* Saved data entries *
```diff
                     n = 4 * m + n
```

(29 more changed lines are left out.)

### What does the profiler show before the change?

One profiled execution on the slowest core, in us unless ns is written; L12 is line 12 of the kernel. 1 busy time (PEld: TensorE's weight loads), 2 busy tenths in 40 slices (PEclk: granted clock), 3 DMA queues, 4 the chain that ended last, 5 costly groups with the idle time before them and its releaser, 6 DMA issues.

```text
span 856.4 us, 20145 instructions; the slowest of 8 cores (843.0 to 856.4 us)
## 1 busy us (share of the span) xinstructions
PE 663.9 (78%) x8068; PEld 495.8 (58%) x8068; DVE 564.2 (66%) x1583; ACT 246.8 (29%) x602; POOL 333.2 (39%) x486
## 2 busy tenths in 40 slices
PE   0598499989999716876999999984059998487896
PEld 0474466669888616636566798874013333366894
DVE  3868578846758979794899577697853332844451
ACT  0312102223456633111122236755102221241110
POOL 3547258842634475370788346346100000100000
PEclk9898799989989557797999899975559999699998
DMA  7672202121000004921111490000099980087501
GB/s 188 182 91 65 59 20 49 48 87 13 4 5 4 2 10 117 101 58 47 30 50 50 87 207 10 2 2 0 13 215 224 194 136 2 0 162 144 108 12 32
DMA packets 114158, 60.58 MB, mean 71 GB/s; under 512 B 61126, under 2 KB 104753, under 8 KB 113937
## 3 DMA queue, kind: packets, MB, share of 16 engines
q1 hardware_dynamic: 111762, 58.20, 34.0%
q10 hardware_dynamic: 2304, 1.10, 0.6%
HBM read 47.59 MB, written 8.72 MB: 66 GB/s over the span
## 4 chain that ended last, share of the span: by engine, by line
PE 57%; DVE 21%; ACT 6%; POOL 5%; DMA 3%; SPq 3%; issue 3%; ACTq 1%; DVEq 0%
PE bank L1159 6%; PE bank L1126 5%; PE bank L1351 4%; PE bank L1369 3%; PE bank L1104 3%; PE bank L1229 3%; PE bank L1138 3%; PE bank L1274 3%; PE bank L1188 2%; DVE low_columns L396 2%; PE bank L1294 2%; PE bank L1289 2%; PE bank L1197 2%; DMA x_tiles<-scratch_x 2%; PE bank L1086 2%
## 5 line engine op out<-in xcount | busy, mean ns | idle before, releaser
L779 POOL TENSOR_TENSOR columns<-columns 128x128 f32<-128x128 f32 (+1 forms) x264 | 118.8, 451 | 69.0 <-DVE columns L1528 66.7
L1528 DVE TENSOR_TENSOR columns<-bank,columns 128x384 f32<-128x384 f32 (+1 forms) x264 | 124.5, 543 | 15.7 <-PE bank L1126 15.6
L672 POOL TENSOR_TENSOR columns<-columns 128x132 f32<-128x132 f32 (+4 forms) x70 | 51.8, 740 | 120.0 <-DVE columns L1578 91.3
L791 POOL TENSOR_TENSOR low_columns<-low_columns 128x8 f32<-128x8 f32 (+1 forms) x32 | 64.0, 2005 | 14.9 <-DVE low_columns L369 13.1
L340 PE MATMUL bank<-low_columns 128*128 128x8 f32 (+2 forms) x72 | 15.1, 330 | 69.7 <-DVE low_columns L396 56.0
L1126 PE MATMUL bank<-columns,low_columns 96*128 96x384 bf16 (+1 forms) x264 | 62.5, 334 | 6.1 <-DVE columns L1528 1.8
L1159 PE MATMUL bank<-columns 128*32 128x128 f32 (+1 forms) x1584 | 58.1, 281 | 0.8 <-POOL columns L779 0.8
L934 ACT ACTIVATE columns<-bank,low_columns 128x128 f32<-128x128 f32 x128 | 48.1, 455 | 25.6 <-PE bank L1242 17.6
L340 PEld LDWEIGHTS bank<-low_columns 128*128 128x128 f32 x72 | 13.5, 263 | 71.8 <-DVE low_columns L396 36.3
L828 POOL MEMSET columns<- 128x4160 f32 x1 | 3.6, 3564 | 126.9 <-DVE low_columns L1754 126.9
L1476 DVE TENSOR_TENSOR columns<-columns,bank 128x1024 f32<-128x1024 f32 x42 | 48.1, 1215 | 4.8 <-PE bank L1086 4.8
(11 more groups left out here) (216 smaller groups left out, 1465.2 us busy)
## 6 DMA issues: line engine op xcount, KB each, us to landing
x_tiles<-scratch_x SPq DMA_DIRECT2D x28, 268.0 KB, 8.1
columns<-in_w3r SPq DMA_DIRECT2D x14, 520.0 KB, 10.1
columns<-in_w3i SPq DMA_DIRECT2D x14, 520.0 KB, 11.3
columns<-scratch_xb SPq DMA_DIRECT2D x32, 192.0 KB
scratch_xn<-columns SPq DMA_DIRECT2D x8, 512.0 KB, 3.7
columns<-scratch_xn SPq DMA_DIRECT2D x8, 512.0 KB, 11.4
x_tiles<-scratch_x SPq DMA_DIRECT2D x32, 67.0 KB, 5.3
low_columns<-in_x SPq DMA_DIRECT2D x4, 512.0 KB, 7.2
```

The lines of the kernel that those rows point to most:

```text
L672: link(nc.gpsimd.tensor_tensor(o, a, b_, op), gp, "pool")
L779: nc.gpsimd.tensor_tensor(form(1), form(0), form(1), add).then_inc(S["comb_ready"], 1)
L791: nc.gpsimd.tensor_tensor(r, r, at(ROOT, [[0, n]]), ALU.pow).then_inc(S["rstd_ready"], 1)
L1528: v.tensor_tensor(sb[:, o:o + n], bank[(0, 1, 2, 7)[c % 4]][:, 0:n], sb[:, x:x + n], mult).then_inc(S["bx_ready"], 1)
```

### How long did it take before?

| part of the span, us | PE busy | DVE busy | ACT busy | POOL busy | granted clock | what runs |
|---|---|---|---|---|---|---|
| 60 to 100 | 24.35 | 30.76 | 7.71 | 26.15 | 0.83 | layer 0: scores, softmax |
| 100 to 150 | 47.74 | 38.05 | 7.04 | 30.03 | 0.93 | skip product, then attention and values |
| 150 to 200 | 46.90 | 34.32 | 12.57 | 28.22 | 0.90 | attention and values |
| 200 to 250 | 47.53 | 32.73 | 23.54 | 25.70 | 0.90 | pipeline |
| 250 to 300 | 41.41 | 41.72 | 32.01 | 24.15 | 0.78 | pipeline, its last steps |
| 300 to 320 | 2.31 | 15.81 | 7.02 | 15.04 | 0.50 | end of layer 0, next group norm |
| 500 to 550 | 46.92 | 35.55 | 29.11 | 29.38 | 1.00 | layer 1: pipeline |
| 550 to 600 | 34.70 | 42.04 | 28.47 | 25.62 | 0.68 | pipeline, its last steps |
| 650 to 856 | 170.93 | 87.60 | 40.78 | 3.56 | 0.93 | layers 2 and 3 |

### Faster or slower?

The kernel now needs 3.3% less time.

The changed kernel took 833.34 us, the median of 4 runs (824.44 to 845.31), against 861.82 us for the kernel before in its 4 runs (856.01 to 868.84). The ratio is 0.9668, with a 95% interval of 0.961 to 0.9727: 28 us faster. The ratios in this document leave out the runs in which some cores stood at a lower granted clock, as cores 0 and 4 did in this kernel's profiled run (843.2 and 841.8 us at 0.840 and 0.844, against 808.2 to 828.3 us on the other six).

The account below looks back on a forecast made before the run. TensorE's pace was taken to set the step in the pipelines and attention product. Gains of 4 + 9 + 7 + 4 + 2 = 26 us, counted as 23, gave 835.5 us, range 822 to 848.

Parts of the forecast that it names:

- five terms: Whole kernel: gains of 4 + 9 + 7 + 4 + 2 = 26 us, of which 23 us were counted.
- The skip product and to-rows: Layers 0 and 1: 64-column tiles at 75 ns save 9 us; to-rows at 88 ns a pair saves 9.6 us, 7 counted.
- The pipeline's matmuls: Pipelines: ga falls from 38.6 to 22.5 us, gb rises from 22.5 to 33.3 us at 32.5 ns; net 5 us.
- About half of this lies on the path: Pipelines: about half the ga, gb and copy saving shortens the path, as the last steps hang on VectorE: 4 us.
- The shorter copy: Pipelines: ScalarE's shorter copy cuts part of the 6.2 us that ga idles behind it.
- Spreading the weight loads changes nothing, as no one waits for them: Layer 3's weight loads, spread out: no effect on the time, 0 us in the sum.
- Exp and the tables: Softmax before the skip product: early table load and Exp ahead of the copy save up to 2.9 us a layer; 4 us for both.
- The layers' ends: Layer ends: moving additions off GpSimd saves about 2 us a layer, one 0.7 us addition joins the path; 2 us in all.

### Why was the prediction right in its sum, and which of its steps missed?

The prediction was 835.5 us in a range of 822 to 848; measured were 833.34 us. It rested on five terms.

* Exercise objective *
Find every line in the records that holds the word "share", then state the count alone.

* Answer section *
3